Филологические сюжеты - [41]
1997
Случай или сказка?
«– Случай! – сказал один из гостей.
– Сказка! – заметил Германн».
Если рассказ Томского это завязка интриги «Пиковой Дамы», то эти две реакции на него как две оценки анекдота – это завязка её философской интриги.[172] Обо всём, что случится дальше, кончая чудесным выигрышем и непостижимой ошибкой героя, можно сказать – «случай» или «сказка». Но в устах говорящих эти слова означают не то, что они означают в пушкинском тексте. Случай это просто случай, слепой хаотический случай, сказка это выдумка, небылица. Реплики отрицают друг друга и отрицают чудо. У Пушкина случай не слеп и сказка не выдумка. У Пушкина обе силы действуют в тайном единстве и подтверждают чудо. Чудо как тайнодействие, решающее судьбу героев как они сами её для себя неведомо выбрали – как Германн неведомо для себя в роковое мгновение выбрал пиковую даму вместо туза – «обдёрнулся».

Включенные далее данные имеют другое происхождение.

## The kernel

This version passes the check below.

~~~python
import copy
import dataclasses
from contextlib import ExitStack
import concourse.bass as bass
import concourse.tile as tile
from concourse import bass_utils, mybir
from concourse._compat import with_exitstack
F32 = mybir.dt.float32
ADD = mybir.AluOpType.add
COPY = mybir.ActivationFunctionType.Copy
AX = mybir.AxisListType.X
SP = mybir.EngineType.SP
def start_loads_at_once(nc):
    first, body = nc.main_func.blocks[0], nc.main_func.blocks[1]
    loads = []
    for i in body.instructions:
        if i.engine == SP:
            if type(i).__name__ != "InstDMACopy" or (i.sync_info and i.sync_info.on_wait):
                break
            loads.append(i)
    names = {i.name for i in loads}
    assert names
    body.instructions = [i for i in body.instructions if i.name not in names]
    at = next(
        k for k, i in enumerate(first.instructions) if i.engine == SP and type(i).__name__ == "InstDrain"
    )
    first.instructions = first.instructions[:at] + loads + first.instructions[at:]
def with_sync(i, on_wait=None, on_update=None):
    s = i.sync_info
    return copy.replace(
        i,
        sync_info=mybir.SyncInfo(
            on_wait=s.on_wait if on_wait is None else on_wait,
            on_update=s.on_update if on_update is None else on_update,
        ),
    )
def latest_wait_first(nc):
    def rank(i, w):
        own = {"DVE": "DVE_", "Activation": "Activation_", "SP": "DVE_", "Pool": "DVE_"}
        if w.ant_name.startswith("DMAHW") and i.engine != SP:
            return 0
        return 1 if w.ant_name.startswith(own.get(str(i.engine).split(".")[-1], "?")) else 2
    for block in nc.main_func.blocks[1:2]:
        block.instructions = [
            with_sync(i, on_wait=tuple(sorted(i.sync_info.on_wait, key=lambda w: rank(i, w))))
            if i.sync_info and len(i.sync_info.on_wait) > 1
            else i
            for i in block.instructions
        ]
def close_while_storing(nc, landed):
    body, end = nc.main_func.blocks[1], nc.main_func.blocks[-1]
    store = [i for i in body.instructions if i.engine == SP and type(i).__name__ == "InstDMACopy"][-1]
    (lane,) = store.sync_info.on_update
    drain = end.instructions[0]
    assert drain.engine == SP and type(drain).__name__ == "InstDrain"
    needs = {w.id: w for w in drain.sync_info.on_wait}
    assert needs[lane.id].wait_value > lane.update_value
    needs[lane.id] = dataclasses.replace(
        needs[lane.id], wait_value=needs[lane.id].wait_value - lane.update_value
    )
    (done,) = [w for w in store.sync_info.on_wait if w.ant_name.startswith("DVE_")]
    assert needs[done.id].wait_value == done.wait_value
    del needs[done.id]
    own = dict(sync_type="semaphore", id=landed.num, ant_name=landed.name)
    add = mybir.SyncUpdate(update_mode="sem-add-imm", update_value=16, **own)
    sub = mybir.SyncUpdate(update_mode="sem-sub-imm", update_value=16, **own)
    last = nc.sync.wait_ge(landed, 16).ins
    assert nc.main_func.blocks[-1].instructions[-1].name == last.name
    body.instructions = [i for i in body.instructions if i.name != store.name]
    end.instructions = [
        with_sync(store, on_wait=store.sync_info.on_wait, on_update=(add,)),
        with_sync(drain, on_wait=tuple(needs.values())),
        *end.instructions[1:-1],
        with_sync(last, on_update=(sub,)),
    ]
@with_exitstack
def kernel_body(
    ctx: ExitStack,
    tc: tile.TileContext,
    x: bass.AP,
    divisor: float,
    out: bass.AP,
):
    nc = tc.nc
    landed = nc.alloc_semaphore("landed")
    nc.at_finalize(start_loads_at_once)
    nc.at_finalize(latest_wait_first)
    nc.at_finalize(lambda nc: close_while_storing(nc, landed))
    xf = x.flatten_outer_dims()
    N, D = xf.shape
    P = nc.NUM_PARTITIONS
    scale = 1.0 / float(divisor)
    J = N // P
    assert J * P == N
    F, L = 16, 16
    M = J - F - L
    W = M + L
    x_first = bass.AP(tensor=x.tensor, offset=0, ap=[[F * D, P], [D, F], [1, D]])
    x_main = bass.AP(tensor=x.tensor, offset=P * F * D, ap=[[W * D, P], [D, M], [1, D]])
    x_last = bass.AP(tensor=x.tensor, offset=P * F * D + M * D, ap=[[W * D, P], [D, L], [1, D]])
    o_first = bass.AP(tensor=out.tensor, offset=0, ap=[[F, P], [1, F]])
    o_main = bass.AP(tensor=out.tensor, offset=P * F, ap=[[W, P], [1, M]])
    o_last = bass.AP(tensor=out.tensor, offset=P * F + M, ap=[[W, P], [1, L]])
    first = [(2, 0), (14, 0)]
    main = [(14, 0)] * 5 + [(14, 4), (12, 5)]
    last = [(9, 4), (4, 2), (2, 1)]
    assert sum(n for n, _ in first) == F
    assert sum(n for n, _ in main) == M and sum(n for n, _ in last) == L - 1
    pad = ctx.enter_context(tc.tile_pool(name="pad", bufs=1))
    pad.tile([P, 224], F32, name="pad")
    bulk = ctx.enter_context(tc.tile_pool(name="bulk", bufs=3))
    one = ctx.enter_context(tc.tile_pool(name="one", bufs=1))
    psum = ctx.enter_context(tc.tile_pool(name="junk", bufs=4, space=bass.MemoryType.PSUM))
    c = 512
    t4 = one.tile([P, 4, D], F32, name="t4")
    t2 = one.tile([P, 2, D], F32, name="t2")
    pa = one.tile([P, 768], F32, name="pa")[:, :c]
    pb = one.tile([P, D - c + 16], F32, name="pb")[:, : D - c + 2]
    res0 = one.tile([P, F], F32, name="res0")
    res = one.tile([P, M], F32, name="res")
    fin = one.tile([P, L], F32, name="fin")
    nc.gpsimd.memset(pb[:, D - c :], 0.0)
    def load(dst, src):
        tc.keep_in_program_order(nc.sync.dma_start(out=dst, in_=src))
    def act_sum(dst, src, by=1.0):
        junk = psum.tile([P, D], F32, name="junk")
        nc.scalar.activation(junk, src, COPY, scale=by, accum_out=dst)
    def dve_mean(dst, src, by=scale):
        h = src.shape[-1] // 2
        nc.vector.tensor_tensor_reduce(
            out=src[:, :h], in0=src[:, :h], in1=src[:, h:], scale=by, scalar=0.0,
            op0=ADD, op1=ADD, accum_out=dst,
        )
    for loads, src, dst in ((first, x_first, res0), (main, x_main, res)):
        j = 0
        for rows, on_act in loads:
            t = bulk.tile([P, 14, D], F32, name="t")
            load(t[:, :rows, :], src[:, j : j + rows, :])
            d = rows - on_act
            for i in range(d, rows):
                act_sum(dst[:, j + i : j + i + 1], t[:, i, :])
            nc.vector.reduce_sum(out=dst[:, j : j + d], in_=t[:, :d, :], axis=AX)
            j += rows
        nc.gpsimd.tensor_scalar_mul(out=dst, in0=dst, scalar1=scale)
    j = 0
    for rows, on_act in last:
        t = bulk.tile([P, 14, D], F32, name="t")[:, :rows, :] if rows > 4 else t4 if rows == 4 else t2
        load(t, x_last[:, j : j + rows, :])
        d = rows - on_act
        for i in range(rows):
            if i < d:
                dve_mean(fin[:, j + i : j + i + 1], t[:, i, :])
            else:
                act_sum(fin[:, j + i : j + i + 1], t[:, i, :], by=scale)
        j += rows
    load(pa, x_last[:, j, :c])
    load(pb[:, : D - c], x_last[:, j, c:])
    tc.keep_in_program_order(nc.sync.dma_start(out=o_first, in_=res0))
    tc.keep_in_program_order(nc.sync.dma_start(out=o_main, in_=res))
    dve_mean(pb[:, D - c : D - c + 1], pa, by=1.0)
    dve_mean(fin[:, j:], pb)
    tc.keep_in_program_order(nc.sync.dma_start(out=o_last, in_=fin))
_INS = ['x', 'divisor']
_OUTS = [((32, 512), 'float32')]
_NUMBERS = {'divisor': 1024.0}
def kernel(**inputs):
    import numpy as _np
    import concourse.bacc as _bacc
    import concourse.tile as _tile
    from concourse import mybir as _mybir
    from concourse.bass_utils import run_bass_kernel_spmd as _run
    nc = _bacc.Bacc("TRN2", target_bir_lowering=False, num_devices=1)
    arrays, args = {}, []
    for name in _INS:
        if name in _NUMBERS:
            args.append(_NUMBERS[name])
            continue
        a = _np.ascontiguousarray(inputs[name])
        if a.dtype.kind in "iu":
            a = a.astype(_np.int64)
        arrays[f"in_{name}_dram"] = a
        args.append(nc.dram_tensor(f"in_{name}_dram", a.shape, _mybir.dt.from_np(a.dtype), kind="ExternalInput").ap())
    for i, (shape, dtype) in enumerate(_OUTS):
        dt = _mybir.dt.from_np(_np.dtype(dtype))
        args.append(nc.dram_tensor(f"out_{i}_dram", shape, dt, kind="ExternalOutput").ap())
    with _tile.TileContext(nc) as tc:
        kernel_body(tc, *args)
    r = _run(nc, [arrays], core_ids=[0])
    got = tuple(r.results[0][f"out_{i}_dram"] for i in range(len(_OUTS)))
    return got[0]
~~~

У Пушкина как в поэтических, так и в теоретических текстах развита целая философия случая как остроумной жизненной силы. Случай – бог изобретатель – бог наподобие малых античных божеств. «Случай на службе рока»[173] – кажется, это формула действия «Пиковой дамы». Но у Пушкина есть, мы помним, иное определение случая. Случай – «мощное, мгновенное орудие Провидения». Это определение отчеканено как один из пунктов пушкинской философии истории. Входит ли также это определение в формулу действия «Пиковой Дамы» – возможно, в тайном противодействии действующему через карточный механизм случаю на службе рока? Античный Рок и христианское Провидение – различимы ли обе силы в действии роковой, как большею частью считается, повести? Возможно, здесь основной вопрос её понимания.

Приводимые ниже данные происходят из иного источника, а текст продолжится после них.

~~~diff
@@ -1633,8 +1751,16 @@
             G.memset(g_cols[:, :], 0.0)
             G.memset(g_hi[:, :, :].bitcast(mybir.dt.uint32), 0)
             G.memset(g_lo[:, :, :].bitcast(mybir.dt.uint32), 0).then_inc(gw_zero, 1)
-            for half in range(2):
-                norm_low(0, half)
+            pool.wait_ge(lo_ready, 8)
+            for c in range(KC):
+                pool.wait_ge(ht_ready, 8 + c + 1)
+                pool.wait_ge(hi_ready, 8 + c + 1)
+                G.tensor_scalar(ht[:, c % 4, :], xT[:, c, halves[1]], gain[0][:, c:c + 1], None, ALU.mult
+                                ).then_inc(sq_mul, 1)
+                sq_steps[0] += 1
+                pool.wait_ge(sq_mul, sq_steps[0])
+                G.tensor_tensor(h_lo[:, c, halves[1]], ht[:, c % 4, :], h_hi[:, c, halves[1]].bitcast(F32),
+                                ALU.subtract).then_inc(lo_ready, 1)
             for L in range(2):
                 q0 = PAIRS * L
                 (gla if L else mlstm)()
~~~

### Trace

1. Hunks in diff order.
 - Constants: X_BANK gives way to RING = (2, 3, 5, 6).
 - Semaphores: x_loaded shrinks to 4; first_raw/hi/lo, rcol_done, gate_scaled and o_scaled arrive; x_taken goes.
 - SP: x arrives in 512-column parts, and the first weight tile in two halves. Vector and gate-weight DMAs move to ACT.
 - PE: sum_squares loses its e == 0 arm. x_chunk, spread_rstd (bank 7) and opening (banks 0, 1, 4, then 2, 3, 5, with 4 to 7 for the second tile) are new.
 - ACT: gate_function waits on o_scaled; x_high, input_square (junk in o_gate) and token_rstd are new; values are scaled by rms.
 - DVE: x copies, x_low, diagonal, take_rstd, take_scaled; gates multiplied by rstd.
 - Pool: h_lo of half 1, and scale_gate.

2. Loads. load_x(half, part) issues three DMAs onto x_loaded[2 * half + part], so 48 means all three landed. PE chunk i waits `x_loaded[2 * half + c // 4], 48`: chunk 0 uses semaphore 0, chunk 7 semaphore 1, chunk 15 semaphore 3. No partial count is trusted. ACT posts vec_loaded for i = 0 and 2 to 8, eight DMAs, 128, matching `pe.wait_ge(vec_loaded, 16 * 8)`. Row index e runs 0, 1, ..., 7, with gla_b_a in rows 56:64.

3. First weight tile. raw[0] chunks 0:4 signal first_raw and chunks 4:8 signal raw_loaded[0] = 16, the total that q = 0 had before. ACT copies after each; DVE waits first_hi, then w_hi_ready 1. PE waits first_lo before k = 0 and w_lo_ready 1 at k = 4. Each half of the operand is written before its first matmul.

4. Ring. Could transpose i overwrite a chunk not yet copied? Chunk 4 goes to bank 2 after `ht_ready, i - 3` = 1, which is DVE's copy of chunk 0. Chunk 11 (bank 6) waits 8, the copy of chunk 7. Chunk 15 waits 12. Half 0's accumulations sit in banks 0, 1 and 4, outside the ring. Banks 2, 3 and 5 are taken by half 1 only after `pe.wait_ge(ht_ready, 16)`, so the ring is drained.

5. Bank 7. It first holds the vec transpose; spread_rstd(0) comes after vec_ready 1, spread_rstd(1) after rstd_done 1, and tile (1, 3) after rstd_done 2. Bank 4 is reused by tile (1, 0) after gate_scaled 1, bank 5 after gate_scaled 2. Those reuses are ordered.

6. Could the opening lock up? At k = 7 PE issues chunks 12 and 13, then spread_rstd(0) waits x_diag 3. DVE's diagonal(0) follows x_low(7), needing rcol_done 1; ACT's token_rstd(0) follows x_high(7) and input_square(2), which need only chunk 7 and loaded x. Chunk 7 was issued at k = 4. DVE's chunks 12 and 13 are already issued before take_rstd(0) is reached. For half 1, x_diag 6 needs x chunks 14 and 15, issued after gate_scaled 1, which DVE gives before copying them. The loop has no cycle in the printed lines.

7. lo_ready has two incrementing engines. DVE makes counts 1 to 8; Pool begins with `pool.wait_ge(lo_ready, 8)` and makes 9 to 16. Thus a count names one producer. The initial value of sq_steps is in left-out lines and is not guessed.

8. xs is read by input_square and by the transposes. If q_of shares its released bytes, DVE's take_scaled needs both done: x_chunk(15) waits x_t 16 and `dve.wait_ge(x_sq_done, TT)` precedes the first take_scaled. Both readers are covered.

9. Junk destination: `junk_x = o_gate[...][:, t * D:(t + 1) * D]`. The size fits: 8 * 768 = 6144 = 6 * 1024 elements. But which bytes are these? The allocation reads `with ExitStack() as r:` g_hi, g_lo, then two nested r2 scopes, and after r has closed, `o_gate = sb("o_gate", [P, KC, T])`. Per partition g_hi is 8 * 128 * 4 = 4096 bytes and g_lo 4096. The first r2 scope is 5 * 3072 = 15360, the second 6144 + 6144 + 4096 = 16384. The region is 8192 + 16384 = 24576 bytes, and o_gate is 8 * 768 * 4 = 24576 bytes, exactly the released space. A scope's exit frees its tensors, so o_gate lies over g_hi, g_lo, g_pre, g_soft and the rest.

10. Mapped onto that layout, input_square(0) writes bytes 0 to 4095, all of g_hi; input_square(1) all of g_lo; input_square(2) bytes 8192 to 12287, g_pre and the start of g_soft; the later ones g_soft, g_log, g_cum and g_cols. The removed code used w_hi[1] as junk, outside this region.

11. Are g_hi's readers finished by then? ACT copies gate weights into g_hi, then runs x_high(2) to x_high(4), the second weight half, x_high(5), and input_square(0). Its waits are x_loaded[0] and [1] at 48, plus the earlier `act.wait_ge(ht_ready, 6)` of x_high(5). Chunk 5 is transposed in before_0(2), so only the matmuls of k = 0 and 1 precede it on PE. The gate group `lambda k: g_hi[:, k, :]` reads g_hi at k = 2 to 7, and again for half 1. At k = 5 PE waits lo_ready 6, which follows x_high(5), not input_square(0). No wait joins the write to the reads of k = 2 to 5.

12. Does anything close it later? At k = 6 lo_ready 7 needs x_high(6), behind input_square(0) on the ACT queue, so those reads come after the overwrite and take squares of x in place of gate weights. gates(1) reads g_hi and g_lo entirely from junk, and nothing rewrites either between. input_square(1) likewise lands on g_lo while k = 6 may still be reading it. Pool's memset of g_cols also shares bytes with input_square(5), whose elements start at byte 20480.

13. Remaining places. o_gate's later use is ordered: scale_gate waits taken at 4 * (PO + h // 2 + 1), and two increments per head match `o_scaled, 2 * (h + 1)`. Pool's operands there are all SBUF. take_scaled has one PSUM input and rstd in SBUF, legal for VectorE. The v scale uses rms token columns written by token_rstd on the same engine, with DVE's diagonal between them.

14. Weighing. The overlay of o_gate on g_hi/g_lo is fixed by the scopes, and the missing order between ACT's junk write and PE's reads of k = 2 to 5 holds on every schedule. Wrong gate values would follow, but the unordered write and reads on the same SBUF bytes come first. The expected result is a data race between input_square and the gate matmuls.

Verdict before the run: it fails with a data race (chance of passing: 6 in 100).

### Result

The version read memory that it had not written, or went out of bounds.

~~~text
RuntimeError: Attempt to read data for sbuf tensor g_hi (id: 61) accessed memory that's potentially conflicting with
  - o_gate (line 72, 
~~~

«Маленькую философию истории»[174] находят и в светской повести Пушкина. И не такую уж маленькую: дважды имя Наполеона в столь лаконичном тексте – это недаром. Провидение – категория исторической мысли Пушкина; Провидение действует у него в истории, как и в частной жизни обыкновенных людей; в ней те же законы, что и в большой истории; и они же, кстати, действуют в работе поэта, в воображении художника. Рок, судьба и Провидение для Пушкина – не одно и то же,[175] как и случай на службе рока и случай как мгновенное орудие Провидения: он уже не такой слепой – не только остроумная, но умная сила.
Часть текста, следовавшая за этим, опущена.